Unfortunately, this sample is biased towards people typing on a computer. We can’t make definitive conclusions except that probably we should handle both keywords and questions.

Identifying questions

Full questions sometimes work in ElasticSearch because any stopwords are filtered out. But not all of the question words are in standard stopword lists. A word like “how” might be filtered but “much” not.

Keyword searches can be sent directly to ElasticSearch without processing. But any questions need to be preprocessed and the keywords should be sent to ElasticSearch. In other words, we need to first identify questions.

At first we just looked for a question mark, but people don’t always enter one. Then we expanded to a list of unigrams/bigrams at the start of the search. I couldn’t find evaluation numbers for this, but I remember there were a few unexpected cases like “car safety rating?” or “miles per gallon?”.

We implemented a simple system so that we could spend our time on more important problems. In the context of a prototype this was the right decision. But if we expected to quickly scale to different domains and languages I would’ve set it up as logistic regression or another simple classifier.

Classifying questions

Given a question like “How much is it?” we need to know to look up the price. None of the words in the question clearly indicate this though.

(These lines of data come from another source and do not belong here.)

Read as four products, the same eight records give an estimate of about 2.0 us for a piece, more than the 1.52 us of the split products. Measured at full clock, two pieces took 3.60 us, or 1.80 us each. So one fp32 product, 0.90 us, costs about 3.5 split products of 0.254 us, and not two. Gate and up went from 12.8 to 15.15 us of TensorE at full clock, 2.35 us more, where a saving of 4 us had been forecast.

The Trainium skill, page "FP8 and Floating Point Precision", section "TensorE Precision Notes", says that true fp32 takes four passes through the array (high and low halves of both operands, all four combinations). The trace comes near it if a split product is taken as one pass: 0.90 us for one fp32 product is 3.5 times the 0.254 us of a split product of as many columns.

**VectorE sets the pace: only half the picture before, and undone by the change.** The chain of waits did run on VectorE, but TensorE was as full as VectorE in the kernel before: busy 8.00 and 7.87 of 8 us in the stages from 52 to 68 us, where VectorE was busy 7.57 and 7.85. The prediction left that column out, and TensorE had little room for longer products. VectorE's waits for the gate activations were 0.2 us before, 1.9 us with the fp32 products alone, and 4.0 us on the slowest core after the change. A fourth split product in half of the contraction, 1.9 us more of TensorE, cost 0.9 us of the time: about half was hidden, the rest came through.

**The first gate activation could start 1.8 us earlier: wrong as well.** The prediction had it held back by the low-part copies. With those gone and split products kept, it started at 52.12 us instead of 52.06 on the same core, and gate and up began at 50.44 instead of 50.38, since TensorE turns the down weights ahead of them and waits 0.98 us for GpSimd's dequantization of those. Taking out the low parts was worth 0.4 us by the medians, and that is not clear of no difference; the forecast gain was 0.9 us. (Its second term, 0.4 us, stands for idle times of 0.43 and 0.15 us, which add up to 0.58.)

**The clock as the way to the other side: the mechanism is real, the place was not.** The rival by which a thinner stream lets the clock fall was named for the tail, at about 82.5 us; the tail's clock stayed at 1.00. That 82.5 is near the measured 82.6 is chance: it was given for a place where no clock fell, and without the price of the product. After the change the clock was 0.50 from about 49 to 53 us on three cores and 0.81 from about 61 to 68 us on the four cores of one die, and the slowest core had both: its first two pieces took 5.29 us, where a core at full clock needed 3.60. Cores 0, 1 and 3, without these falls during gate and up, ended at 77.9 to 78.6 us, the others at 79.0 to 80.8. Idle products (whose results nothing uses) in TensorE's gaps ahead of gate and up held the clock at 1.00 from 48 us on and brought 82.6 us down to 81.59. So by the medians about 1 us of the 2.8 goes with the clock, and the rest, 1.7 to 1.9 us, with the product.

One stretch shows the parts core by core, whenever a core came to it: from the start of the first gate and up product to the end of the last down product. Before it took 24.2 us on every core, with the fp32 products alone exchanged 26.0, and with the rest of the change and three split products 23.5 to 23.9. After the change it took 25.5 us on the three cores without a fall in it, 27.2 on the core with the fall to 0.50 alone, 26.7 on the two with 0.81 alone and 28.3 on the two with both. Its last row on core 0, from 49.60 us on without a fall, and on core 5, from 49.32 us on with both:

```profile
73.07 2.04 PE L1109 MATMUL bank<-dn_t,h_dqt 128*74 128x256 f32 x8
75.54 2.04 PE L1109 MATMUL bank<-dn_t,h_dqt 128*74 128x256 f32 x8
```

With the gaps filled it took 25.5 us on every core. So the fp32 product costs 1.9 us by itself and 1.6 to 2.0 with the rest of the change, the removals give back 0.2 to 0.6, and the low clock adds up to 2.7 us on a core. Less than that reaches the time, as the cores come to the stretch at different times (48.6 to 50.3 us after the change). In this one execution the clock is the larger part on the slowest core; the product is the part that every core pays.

The closest academic work we found was by Li and Roth, who provide their question classification dataset online. The nice thing is that each question has a two-part answer type, like NUMERIC/money or NUMERIC/count. The unfortunate part is that the answer types don’t cleanly align to our data.

Experiments on the Li and Roth data

Several academic publications use this dataset and achieve good accuracy. We unfortunately didn’t have enough time to compete with such strong approaches but it gave us a reasonable upper bound on performance.

We used two very simple approaches to classify questions. In both we lowercased and tokenized the question roughly following Penn Treebank tokenization. We also added a period as the first token to handle start of question.

The first approach was to extract unigrams, bigrams, and trigrams from the question and use them as binary features in logistic regression using scikit-learn. This is extremely simple approach and would be more of a baseline in academic work.

There were concerns that this would be too slow or overfit the data so we also had a model that used the first word, two words, three words, four words of the question. The goal was to classify purely based on parts like “how much”.

We split the data 80/20 and evaluated on the held out data. We also evaluated on the training data to help understand how much we’re overfitting.

Two-part classes (50 classes) On test data On training data
Predict majority 17.3% 17.7%
Predict by first word only 33.5%
Logistic reg on uni/bi/tri 76.2% 97.9%
Logistic reg on start of question uni/bi/tri 56.5% 62.5%
One-part classes (6 classes) On test data On training data
Predict majority 22.9% 22.9%
Predict by first word only 50.4%
Logistic reg on uni/bi/tri 84.0% 98.3%
Logistic reg on start of question uni/bi/tri 68.5% 73.7%

Even these simple approaches are significantly better than predict majority and predicting using just the first word. But they’re clearly overfitting the training data: there’s a big gap between accuracy on the training and testing data.

Domain adaptation to car factoid search

We also have a smaller corpus of questions for Searchify solicited from ourselves as well as Mechanical Turk workers. One quick test is to run the classifier on our questions.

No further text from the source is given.